• **About this task**
Copy each line of the data beneath in which the word "mult" appears.
(Beginning of Data extracts)
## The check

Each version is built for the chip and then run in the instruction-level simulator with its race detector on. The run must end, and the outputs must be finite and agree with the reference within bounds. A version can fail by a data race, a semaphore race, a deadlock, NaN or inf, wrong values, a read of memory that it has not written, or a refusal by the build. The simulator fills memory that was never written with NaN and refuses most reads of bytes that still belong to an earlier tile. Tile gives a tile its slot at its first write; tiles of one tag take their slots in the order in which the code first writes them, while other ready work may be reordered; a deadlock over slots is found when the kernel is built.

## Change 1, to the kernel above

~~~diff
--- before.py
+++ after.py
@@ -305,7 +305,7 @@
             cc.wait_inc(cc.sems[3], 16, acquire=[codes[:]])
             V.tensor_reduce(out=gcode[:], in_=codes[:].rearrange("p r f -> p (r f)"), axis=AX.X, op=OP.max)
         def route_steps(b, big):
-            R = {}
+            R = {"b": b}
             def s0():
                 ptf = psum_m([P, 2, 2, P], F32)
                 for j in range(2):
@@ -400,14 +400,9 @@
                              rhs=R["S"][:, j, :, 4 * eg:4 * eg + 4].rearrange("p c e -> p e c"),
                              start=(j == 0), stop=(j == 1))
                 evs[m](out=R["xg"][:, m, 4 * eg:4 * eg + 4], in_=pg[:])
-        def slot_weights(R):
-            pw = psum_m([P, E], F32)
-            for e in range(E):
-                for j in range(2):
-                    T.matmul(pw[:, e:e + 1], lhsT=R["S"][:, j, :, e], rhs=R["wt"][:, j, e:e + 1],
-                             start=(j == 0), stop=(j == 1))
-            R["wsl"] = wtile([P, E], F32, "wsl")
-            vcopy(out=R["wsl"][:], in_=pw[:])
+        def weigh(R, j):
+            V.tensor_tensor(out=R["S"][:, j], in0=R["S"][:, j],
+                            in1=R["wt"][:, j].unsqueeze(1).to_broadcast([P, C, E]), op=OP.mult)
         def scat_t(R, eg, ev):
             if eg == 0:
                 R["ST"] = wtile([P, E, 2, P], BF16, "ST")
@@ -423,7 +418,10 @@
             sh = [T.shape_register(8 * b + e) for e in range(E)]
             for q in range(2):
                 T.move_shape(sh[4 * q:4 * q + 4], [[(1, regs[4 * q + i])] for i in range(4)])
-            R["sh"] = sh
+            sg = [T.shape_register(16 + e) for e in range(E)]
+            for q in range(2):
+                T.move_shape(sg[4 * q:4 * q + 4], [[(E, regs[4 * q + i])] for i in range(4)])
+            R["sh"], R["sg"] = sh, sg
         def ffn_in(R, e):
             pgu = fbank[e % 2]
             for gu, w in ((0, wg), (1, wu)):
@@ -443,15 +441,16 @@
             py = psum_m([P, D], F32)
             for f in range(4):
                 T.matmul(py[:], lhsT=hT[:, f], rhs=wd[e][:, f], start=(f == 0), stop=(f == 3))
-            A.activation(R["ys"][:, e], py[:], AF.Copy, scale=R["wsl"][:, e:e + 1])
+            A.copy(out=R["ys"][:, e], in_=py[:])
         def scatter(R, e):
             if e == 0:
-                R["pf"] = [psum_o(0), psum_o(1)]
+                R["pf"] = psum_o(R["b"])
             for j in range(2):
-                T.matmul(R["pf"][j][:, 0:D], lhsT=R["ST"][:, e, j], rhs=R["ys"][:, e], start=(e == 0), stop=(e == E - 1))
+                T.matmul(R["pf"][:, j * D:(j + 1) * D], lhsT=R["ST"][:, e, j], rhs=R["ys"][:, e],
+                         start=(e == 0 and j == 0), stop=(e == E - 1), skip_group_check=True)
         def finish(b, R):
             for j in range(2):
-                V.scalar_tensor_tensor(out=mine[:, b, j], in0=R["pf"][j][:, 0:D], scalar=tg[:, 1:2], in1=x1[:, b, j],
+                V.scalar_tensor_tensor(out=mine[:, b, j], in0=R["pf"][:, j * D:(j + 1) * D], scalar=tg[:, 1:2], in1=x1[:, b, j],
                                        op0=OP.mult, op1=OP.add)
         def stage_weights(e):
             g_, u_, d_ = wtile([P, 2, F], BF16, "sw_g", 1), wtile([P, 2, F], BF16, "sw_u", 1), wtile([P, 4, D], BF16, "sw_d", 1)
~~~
(End of Data extracts)
(Beginning of Data extracts)
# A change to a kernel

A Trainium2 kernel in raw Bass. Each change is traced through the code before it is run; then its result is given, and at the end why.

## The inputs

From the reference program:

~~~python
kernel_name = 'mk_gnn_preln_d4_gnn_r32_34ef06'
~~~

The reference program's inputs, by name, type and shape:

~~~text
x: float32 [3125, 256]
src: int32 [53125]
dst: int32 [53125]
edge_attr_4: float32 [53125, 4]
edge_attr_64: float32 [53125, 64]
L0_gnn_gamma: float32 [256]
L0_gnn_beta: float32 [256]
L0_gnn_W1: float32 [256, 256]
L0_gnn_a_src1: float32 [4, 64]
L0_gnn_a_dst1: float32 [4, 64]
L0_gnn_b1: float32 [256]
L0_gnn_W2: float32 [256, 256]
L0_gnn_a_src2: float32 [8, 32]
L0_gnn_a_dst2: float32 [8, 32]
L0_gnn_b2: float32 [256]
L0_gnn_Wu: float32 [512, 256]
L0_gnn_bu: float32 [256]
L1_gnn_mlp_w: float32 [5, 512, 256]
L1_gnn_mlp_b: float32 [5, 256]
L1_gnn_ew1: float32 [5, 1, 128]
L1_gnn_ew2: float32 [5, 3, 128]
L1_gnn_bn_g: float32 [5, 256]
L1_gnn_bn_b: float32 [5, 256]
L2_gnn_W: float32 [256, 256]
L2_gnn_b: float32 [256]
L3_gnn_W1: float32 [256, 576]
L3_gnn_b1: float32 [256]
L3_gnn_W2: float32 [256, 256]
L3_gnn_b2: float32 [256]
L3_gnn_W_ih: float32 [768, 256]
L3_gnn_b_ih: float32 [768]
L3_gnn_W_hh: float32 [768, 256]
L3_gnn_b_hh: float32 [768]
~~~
(End of Data extracts)
• **Task result**
+                            in1=R["wt"][:, j].unsqueeze(1).to_broadcast([P, C, E]), op=OP.mult)
                                        op0=OP.mult, op1=OP.add)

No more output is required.